Decía el Papa: «pertenece a la enseñanza y a la praxis más antigua de la Iglesia la convicción de que ella misma, sus ministros y cada uno de sus miembros, están llamados a aliviar la miseria de los que sufren cerca o lejos, no sólo con lo «superfluo», sino con lo «necesario». Ante los casos de necesidad, no se debe dar preferencia a los adornos superfluos de los templos y a los objetos preciosos del culto divino; al contrario, podría ser obligatorio enajenar estos bienes para dar pan, bebida, vestido y casa a quien carece de ello. Como ya se ha dicho, se nos presenta aquí una «jerarquía de valores» -en el marco del derecho de propiedad- entre el «tener» y el «ser», sobre todo cuando el «tener» de algunos puede ser a expensas del «ser» de tantos otros» (carta encíclica Sollicitudo rei socialis, n. 31).

¿Cómo entender lo «necesario»? A veces hemos creado necesidades que no lo son, de las que podríamos prescindir para atender a otros. Pensemos, por ejemplo, en un deseado (y necesario) viaje de vacaciones. La meta escogida es un lugar lejano: viaje en avión, hotel, etc. ¿Por qué no hacer un cambio, decidirnos a ir a un lugar más cercano y menos costoso? Con el dinero ahorrado a través de un sacrificio, podríamos dar un donativo no pequeño para combatir la malaria, el SIDA, el hambre en algún lugar del planeta.

Los ejemplos se podrían multiplicar, en lo grande y en lo pequeño. Con muchos sacrificios aparentemente insignificantes, a veces nacidos de renuncias casi heroicas, se consiguen grandes donativos, suficientes para levantar hospitales, permitir vacunaciones masivas, dar agua potable y comida a miles de personas en tantos rincones del planeta.

Benedicto XVI, en su Mensaje para la Cuaresma 2008, habló de la limosna y de la llamada que tenemos todos los cristianos de compartir nuestros bienes. Entre otras cosas, decía: «La llamada a compartir los bienes resuena con mayor elocuencia en los países en los que la mayoría de la población es cristiana, puesto que su responsabilidad frente a la multitud que sufre en la indigencia y en el abandono es aún más grave. Socorrer a los necesitados es un deber de justicia aun antes que un acto de caridad».

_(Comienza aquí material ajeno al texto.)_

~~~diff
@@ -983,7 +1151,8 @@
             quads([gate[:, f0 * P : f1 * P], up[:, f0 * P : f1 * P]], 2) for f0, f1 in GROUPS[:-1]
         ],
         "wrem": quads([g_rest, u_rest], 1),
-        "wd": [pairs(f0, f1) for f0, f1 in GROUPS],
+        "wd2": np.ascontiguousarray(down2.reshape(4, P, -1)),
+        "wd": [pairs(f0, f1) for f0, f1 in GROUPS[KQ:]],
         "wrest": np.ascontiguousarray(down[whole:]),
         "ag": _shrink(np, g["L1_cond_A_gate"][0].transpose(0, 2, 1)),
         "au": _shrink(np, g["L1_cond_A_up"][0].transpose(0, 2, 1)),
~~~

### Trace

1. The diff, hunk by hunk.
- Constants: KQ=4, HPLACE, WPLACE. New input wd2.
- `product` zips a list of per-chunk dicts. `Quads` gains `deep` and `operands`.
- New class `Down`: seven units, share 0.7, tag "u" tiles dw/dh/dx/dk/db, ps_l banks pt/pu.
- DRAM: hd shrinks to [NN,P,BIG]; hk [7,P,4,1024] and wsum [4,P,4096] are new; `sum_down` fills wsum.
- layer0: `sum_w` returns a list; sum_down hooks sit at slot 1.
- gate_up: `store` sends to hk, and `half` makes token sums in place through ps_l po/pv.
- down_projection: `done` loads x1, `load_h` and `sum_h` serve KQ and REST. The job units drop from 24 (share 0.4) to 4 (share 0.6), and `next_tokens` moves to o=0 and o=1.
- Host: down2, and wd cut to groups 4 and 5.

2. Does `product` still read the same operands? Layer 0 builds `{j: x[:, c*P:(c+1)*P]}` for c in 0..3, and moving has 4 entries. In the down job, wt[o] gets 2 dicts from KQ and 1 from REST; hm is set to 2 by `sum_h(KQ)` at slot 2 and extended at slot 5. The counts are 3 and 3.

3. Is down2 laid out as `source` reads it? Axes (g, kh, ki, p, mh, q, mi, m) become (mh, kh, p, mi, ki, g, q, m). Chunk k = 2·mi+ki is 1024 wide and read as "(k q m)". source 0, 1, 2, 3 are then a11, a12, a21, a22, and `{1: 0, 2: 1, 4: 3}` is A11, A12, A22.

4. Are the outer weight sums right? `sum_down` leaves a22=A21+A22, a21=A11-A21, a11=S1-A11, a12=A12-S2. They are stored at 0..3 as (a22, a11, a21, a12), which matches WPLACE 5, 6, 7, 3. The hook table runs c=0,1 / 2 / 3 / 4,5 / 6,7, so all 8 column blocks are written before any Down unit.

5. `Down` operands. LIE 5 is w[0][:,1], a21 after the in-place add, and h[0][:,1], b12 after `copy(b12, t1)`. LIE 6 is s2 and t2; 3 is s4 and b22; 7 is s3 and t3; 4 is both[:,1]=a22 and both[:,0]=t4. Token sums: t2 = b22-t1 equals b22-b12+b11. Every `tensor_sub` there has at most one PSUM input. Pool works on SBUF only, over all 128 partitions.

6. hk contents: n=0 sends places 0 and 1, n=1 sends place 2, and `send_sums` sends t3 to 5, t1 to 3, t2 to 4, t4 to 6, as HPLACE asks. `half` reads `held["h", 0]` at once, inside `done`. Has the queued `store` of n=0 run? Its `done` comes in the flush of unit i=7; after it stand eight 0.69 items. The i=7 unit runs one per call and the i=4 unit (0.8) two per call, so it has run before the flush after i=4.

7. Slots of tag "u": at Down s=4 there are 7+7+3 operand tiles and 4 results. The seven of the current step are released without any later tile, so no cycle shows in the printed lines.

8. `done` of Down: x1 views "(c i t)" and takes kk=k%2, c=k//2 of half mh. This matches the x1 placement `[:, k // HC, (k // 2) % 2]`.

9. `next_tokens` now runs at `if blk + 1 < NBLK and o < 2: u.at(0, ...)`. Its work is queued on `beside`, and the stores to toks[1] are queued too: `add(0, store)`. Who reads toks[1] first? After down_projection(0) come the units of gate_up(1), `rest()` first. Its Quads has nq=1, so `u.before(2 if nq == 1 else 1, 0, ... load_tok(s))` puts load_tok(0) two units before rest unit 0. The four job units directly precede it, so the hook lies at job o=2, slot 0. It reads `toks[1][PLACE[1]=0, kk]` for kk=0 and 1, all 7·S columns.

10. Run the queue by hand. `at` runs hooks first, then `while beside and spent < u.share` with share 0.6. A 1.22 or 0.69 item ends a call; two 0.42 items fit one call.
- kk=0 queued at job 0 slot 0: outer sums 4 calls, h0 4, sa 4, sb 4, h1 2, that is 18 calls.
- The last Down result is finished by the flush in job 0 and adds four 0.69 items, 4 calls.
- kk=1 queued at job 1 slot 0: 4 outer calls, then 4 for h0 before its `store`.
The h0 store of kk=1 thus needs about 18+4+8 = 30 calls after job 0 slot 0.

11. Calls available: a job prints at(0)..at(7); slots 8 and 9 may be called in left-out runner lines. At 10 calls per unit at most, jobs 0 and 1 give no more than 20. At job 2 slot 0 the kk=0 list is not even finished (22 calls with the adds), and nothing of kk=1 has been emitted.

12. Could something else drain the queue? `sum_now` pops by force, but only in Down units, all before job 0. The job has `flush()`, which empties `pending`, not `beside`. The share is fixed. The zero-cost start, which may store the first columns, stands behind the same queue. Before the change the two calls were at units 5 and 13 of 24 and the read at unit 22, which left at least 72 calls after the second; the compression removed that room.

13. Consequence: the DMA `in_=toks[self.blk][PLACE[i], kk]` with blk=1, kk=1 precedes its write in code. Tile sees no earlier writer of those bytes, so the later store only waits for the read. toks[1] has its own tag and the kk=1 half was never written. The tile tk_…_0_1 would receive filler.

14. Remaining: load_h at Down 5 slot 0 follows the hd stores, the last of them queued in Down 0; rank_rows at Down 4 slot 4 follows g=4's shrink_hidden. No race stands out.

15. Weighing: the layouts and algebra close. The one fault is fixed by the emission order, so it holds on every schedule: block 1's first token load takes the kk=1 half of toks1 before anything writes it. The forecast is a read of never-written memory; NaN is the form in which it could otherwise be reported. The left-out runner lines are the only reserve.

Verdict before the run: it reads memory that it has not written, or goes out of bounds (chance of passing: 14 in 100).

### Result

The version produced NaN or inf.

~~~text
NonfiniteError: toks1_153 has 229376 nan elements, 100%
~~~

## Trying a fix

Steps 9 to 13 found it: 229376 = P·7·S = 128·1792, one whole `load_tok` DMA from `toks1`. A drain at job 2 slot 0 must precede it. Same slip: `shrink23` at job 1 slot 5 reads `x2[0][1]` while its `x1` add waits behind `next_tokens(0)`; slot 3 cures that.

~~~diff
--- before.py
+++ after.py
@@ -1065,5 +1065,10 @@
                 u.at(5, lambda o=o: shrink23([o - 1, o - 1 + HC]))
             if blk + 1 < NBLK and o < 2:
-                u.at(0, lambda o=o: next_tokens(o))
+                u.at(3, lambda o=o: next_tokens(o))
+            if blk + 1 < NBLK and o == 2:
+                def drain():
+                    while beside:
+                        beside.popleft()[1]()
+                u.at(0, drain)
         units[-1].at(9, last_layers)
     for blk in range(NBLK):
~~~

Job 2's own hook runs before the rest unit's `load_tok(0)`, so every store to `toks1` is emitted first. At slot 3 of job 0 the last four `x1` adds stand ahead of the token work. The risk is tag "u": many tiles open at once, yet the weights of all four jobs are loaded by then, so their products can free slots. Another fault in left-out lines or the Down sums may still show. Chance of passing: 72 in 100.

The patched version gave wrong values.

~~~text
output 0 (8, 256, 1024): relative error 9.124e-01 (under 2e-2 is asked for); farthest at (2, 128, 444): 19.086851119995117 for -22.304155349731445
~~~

En el fondo, al compartir vivimos plenamente nuestra vocación al amor. En el Mensaje apenas citado, Benedicto XVI explicaba: «Cada vez que por amor de Dios compartimos nuestros bienes con el prójimo necesitado experimentamos que la plenitud de vida viene del amor y lo recuperamos todo como bendición en forma de paz, de satisfacción interior y de alegría».

Estamos llamados a compartir no sólo lo que nos «sobra», sino también, desde un corazón grande, lo «necesario». Porque nos lo piden unos ojos que buscan un pedazo de pan, medicinas y un abrazo lleno de cariño fraterno.